• Required action:
Each line from the one containing "L3_xcond_ca_qb: float32 [128]" through the last line of the records below is to be set down exactly; the rest stays out.

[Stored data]
====

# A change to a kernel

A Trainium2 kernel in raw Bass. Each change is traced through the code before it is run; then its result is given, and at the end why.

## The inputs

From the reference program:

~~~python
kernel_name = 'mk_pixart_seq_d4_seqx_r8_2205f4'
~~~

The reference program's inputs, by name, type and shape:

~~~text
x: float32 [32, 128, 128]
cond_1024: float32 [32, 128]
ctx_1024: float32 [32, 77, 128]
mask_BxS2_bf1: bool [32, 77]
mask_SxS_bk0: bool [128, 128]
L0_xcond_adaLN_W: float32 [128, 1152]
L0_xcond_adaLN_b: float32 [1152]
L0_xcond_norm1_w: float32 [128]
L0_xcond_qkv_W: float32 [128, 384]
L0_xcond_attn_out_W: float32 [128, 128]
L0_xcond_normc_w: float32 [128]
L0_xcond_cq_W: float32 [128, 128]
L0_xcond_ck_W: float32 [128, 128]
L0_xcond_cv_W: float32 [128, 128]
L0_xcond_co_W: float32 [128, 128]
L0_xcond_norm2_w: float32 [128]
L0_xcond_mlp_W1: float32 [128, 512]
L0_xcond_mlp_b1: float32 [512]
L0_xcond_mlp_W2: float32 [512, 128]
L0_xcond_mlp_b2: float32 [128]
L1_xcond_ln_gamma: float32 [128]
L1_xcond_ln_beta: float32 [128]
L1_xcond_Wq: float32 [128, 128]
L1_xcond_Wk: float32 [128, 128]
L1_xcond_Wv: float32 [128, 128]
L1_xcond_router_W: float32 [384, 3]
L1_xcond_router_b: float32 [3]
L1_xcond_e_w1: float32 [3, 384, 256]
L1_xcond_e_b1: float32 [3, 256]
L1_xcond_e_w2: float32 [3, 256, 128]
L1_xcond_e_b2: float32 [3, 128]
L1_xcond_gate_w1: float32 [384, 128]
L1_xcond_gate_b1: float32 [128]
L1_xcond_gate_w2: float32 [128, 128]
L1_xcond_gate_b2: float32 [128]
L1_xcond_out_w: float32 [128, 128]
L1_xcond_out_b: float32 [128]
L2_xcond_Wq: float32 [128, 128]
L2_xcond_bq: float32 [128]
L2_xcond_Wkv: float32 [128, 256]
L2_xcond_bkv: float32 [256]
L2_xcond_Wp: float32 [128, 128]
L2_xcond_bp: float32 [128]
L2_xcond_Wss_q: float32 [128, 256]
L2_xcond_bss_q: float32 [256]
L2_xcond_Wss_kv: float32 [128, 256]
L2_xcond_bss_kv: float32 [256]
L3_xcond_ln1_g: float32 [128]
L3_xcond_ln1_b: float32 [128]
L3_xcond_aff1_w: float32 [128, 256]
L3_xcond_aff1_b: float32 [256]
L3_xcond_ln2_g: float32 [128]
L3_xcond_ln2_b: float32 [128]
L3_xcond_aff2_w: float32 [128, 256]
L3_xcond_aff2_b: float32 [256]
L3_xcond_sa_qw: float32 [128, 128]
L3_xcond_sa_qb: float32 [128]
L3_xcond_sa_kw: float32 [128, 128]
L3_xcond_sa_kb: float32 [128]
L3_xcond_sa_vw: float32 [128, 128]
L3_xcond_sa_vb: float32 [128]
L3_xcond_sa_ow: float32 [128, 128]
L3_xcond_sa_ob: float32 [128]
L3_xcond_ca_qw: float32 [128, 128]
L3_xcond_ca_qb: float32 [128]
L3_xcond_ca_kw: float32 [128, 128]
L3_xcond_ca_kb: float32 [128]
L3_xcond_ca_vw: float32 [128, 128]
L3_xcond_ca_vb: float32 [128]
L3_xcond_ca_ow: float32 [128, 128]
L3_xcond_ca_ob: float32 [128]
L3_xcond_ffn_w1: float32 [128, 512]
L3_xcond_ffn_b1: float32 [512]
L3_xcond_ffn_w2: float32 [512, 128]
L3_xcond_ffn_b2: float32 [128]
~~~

====

• Expected output:
L3_xcond_ca_qb: float32 [128]
L3_xcond_ca_kw: float32 [128, 128]
L3_xcond_ca_kb: float32 [128]
L3_xcond_ca_vw: float32 [128, 128]
L3_xcond_ca_vb: float32 [128]
L3_xcond_ca_ow: float32 [128, 128]
L3_xcond_ca_ob: float32 [128]
L3_xcond_ffn_w1: float32 [128, 512]
L3_xcond_ffn_b1: float32 [512]
L3_xcond_ffn_w2: float32 [512, 128]
L3_xcond_ffn_b2: float32 [128]
~~~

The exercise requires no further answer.